Getting Started with Master Data Management
Gartner defines master data as a consistent and uniform set of identifiers and extended attributes that describes the core entities of the enterprise.
This places master data at the heart of every business process within an organisation and because it’s used in multiple systems and processes, bad master data will have huge effects in the business processes.
The negative impacts of unmanaged master data can easily be identified across almost multiple levels of an organization’s activities, impairing the decision-making processes, hence impacting performance, customer, and product profitability, but also with impacts at an operational level, reducing productivity and efficiency, but also leading to compliance risks.
Master Data Quality
In the usual siloed ecosystem, the most common scenario in most organizations, master data is scattered across multiple systems, governed by multiple rules, managed by multiple processes, collected, and updated under different conditions and replicated trough ad-hoc processes, unavoidably leading to lack of quality.
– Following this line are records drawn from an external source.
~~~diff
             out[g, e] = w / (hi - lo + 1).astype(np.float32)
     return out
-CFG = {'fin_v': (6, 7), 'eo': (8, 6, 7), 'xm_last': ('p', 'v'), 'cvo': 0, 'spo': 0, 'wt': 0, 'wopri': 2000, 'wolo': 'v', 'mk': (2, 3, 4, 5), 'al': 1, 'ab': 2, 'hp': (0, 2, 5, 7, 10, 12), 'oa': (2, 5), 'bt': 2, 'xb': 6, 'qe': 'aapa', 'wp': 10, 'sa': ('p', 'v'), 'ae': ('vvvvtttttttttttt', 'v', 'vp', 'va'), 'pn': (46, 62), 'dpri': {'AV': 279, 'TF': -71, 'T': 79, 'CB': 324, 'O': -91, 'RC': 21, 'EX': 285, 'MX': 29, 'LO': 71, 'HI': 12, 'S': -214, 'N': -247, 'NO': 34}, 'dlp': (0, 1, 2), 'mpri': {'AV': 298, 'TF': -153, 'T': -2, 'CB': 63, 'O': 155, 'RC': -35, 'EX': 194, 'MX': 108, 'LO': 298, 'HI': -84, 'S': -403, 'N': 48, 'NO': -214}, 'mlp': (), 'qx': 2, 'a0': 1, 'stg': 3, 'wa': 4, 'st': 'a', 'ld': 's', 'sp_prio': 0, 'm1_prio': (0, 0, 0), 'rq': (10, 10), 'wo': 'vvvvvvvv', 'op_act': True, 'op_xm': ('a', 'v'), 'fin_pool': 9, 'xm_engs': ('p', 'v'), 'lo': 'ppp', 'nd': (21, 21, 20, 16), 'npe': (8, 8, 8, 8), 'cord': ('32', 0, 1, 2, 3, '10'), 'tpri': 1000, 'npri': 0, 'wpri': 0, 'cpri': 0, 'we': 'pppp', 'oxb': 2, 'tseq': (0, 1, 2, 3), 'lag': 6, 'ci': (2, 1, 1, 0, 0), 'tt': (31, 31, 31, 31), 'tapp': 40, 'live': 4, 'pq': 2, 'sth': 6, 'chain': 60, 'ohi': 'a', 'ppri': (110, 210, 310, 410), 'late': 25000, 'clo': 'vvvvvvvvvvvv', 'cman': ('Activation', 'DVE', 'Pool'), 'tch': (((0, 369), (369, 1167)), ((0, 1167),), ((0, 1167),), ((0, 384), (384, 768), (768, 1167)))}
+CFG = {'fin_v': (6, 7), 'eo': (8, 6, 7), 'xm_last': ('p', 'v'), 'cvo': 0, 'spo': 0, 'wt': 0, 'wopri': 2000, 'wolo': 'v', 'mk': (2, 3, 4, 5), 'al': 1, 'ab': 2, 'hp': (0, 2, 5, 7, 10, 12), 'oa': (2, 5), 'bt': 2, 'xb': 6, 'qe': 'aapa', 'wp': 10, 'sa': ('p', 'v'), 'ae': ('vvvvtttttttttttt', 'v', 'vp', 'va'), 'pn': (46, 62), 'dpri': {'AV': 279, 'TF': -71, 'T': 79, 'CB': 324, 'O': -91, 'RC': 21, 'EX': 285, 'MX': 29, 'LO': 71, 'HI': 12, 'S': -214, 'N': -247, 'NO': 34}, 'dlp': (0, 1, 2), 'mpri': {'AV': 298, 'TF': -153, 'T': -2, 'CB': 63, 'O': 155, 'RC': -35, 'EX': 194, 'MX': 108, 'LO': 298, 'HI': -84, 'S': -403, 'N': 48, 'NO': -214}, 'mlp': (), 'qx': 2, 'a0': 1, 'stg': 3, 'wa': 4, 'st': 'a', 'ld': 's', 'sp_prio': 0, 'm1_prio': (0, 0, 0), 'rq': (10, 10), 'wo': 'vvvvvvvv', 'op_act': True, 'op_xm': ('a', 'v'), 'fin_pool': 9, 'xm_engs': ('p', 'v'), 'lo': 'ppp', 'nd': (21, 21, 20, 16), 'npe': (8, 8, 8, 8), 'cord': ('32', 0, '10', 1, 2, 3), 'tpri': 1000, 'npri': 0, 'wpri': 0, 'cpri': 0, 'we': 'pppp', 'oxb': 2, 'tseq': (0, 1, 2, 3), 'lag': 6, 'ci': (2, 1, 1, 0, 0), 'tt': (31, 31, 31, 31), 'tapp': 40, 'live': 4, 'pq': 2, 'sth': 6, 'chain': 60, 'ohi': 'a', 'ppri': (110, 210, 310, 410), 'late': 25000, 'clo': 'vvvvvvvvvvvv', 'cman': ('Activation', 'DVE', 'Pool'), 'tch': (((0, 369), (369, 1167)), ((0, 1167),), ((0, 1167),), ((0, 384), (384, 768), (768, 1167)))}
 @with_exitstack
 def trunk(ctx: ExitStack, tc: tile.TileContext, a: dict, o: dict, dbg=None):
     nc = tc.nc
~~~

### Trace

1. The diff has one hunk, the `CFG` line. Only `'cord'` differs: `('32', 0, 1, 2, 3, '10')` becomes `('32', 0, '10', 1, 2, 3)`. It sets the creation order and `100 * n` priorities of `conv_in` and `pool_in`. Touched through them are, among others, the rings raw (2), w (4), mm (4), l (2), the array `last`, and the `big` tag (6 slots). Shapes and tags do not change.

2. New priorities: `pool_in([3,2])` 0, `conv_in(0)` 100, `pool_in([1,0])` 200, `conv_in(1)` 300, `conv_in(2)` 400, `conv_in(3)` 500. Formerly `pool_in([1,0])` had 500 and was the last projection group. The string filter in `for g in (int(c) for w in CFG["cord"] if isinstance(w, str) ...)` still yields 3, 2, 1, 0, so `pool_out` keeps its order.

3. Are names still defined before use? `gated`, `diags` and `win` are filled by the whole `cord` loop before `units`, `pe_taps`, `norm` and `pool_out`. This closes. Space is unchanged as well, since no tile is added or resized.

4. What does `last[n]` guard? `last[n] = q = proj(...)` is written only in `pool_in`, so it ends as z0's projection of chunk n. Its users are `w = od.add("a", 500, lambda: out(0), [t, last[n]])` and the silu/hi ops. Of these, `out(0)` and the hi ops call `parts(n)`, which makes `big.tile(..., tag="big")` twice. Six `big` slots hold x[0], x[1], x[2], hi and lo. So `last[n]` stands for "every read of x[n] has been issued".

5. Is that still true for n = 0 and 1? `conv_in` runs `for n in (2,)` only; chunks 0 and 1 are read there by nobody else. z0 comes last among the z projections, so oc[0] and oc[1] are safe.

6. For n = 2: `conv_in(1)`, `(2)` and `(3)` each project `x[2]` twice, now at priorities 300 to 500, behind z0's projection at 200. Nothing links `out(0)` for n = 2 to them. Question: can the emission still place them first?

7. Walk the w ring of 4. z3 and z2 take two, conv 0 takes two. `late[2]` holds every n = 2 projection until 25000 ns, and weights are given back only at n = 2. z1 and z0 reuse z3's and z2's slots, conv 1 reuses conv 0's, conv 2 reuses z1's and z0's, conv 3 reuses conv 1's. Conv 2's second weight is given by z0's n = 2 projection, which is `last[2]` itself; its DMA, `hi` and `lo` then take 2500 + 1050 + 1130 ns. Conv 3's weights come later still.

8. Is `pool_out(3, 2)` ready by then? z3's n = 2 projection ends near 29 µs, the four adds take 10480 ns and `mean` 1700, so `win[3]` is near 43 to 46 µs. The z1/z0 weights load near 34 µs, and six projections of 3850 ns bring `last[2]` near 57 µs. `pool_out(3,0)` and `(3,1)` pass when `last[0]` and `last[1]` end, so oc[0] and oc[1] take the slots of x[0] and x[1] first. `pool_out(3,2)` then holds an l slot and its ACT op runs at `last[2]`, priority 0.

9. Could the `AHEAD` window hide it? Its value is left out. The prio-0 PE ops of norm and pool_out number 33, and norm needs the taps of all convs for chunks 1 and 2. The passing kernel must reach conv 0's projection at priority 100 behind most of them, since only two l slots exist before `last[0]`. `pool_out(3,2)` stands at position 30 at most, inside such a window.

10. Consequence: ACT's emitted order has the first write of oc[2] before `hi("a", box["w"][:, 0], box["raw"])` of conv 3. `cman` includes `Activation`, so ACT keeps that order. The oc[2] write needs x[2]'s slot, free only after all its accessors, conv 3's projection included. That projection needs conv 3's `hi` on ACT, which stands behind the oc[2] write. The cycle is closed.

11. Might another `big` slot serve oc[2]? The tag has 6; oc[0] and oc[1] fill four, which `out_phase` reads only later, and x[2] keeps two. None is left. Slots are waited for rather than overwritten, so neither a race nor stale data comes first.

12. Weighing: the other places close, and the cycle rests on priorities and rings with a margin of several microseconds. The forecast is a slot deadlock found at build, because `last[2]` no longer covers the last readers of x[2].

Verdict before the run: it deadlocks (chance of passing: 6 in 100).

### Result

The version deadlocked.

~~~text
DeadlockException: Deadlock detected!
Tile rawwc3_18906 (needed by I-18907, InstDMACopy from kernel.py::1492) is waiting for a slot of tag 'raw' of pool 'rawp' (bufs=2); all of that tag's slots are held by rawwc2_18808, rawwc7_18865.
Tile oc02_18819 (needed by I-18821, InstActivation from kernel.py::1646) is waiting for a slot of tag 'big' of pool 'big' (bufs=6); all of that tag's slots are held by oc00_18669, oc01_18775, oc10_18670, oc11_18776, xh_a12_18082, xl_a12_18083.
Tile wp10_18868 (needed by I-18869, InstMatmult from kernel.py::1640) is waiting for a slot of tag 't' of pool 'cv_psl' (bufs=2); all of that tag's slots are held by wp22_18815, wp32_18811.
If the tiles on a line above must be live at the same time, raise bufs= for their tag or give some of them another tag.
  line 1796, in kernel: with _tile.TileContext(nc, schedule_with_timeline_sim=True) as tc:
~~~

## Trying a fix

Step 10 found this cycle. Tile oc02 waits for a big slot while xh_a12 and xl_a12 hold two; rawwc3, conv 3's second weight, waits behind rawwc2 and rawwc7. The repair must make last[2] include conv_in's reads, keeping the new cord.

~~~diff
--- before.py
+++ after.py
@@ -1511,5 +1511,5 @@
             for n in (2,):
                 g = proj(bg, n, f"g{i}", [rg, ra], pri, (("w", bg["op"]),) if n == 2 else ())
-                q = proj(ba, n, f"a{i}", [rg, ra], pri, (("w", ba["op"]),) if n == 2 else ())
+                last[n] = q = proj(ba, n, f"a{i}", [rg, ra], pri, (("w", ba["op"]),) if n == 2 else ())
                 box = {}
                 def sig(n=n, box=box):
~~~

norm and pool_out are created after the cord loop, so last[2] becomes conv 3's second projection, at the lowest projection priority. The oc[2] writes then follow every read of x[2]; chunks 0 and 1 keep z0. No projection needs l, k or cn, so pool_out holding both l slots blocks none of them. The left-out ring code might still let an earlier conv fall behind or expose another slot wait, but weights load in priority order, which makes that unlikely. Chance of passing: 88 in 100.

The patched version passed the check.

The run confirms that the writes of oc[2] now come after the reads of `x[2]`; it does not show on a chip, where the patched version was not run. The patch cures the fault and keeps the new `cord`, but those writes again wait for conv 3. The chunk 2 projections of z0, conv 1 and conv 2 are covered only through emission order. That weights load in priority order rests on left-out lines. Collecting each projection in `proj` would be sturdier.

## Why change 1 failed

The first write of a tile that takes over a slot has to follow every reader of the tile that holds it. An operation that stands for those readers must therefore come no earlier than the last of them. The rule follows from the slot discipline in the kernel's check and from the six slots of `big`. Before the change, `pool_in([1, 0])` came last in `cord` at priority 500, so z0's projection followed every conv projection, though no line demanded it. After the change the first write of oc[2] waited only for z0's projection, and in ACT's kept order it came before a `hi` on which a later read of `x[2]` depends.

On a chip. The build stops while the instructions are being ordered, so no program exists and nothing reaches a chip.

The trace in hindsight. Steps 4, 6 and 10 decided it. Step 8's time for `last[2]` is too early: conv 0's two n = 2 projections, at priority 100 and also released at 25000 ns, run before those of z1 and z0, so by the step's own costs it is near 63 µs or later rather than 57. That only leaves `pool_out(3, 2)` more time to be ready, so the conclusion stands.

By definition — data that lacks quality is unfit for use. Considering the master data is a critical part of most of an organization’s processes, from the factory floor to the board, it’s easy to conclude how broad the impacts of bad master data are.
Traditionally data quality is evaluated using six dimensions: completeness, accuracy, consistency, validity, uniqueness, and integrity.
Considering customer data — the most common master data domain, and usually the priority when starting a master data management initiative — under the perspective of each of these dimensions, we can have an overall image of how unmanaged master data looks.
This dimension measures if the data is sufficient for its purpose
Each of the business areas (or systems) within an organization has its own business purposes and its own data requirements, this means that not all customer information will be necessary in its multiple applications across the organization. From a detailed perspective probably some of these systems will have a complete set of customer data that fits its needs, from a broader, corporate perspective this is most likely not true. This usually becomes noticeable when there are compliance requirements that don’t completely overlap the business requirements.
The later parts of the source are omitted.